Traffic optimization: the road is for everyone
The challenges our society faces are becoming more and more concrete. We need to reduce CO2 and nitrogen emissions. We need to build 900,000 homes in our cities. We need to accommodate vulnerable road users better. And we need to encourage cycling and the use of public transport. And all these challenges are interrelated.
Ideally, we would like to meet these challenges with a data-driven approach. But what kind of data do we have? We are actually quite myopic when it comes to possibilities for improvement in traffic. Pedestrians, cyclists, wheelchair and walker users often don’t feature in measurements, and we are unable to distinguish between freight trucks and delivery vans.
A data-driven approach is a challenge. The underlying principle is that the road is for everyone and that everyone has the right to be seen and to receive information. Everyone deserves a smooth journey and safety.

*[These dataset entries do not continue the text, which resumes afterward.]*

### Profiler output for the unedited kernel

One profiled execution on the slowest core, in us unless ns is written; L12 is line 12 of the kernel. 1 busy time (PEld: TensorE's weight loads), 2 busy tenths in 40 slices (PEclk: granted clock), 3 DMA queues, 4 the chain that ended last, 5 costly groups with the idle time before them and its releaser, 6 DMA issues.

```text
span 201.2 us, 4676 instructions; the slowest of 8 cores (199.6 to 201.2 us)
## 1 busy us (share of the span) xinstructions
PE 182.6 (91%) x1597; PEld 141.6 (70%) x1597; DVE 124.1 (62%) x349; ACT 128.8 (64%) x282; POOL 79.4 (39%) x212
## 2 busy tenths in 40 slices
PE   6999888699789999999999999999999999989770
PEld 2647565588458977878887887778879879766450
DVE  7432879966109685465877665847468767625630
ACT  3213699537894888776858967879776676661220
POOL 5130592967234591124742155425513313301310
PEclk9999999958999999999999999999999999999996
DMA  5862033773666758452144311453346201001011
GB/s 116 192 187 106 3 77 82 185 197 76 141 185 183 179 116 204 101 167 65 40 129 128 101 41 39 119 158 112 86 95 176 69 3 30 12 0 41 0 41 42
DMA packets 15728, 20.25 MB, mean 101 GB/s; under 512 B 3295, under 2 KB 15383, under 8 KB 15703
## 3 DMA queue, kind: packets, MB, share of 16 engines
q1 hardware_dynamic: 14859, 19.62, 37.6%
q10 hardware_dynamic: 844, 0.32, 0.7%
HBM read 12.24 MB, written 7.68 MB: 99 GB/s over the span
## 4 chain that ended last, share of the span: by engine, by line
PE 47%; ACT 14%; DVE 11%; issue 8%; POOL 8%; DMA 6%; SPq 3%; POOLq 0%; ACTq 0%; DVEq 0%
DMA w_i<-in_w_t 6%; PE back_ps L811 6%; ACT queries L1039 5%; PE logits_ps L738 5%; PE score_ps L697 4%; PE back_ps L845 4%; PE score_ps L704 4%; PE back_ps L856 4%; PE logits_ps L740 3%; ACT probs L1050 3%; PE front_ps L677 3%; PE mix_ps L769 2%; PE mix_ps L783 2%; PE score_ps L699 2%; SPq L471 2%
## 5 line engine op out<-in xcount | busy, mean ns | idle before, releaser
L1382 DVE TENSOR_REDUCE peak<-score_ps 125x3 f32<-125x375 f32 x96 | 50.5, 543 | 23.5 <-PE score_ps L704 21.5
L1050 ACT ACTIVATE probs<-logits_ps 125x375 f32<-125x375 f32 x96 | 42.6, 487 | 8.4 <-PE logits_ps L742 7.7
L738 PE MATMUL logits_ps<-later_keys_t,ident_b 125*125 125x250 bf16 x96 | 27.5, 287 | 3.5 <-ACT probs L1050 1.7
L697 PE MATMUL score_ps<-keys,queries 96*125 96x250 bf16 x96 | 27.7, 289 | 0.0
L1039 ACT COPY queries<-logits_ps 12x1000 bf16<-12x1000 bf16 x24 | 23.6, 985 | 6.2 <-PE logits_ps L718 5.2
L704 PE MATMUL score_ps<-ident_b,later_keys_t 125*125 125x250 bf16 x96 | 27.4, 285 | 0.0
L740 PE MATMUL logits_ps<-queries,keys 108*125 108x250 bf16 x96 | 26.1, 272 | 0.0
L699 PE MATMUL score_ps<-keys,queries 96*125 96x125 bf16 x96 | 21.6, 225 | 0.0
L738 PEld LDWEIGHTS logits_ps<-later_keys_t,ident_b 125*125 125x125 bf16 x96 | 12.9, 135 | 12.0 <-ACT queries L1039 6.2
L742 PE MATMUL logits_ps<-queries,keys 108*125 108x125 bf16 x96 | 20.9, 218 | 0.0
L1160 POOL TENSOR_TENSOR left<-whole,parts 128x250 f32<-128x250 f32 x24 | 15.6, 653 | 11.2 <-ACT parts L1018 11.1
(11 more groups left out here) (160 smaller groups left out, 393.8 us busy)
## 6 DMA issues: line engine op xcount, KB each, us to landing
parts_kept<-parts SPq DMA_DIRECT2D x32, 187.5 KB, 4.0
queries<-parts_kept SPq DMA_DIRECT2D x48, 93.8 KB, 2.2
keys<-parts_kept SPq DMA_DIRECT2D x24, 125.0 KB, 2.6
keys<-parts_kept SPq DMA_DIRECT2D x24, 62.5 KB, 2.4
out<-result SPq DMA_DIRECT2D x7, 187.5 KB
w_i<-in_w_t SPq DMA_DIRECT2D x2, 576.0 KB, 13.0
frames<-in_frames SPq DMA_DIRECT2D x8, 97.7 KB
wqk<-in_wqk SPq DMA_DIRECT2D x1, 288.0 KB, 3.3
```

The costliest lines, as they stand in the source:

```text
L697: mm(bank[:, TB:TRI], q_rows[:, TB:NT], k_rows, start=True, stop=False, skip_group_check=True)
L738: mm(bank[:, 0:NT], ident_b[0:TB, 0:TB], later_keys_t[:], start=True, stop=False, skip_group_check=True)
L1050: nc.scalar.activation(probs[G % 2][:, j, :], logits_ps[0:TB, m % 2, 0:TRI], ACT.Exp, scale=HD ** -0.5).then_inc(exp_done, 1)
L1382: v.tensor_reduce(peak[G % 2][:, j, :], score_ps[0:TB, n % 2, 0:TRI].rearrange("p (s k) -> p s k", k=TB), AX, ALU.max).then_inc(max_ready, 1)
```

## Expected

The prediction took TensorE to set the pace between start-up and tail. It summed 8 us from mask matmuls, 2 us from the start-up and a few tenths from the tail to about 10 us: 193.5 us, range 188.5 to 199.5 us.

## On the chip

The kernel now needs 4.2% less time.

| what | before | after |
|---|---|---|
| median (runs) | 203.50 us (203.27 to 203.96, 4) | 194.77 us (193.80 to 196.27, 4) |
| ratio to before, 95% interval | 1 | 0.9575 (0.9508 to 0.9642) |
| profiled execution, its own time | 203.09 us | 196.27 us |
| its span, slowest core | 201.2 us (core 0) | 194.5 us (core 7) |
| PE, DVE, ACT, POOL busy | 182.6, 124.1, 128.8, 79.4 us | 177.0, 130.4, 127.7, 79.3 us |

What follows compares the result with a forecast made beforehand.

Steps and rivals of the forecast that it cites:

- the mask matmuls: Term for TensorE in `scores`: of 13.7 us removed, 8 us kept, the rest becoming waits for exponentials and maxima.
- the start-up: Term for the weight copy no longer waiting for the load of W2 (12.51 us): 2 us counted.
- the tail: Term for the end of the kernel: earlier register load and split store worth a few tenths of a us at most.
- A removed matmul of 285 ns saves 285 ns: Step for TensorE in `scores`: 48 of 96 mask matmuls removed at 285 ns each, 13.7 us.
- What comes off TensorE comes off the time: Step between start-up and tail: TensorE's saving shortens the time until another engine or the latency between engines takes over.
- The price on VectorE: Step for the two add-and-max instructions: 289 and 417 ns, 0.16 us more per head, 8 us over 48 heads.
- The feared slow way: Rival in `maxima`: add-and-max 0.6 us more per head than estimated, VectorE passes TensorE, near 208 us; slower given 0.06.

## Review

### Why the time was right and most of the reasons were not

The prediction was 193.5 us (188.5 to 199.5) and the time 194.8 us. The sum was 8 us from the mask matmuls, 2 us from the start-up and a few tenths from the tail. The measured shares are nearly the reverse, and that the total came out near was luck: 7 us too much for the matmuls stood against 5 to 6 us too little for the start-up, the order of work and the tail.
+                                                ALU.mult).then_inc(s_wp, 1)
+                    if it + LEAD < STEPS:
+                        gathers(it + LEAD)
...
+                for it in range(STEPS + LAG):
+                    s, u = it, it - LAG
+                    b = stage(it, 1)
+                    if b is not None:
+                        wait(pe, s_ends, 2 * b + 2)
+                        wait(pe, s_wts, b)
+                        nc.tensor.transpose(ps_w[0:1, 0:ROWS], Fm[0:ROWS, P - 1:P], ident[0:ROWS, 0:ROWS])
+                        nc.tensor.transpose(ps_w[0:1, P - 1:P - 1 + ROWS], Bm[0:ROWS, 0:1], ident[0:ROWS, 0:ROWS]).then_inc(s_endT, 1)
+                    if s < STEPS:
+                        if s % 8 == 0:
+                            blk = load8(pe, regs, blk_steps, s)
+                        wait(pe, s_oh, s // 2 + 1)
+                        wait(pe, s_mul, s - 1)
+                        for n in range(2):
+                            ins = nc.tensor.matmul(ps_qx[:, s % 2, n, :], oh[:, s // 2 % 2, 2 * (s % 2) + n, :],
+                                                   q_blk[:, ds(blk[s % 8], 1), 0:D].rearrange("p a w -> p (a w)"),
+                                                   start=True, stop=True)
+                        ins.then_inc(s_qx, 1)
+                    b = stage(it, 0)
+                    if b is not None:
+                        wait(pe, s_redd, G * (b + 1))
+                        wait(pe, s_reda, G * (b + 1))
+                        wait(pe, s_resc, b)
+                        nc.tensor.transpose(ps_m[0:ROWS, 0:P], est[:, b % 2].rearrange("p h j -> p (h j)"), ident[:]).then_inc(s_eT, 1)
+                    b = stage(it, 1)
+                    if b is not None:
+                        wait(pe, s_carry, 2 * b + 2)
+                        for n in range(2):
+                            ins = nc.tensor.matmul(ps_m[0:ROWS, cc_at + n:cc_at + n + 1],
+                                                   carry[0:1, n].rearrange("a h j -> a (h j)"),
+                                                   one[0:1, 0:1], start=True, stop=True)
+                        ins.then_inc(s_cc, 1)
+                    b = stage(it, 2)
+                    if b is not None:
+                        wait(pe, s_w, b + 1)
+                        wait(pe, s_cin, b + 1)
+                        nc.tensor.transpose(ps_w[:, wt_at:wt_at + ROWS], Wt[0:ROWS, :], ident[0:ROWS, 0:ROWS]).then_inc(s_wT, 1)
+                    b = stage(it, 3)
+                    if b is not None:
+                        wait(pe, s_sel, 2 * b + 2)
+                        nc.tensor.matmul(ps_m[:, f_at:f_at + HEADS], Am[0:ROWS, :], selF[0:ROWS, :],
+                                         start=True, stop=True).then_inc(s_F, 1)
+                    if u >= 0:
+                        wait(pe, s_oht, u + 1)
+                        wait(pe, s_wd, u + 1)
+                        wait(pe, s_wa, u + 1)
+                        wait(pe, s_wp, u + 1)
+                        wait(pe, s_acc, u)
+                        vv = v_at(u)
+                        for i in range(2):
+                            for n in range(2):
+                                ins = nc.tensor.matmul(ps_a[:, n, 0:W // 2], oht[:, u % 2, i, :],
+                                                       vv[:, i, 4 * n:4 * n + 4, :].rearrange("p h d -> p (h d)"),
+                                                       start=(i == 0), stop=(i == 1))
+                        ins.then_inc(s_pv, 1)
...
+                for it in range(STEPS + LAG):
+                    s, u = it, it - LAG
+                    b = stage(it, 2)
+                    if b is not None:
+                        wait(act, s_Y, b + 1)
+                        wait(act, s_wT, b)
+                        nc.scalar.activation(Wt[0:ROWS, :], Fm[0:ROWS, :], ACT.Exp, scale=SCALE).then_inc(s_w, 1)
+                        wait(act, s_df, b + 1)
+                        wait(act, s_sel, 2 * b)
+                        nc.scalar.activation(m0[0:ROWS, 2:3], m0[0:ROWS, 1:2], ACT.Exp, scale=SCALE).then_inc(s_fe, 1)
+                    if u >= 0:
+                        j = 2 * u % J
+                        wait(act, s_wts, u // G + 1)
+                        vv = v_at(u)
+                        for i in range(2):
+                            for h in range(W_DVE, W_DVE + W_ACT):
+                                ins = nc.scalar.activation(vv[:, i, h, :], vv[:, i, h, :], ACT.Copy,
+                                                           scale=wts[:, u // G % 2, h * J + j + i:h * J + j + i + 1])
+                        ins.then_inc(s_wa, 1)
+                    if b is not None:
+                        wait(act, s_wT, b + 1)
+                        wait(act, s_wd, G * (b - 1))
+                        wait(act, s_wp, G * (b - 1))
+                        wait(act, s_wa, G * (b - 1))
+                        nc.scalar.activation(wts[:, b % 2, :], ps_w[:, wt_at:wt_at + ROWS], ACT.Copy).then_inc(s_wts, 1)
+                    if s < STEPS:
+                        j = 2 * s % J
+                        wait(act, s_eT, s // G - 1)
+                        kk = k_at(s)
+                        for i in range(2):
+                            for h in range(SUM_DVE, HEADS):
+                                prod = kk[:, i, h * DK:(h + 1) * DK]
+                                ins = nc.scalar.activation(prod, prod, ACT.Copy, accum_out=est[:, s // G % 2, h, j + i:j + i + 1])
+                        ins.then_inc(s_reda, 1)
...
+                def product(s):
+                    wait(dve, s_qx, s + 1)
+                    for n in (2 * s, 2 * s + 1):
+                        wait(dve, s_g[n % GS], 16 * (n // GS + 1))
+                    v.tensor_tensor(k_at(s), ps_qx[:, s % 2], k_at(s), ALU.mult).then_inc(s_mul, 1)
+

Vanuit deze visie zijn we aan de slag gegaan in de Verenigde Staten. In San Francisco hadden we drie hoofddoelstellingen voor tien On the basis of this vision, we set to work in the United States. We had three main goals in respect of ten consecutive intersections on 3rd Street in San Francisco:
- Improve public transport and the efficiency of the Light Rail Vehicle (LRV);
- Improve pedestrian crossings, including for large groups;
- Ensure 1 and 2 have minimum impact on the flow of motorized traffic.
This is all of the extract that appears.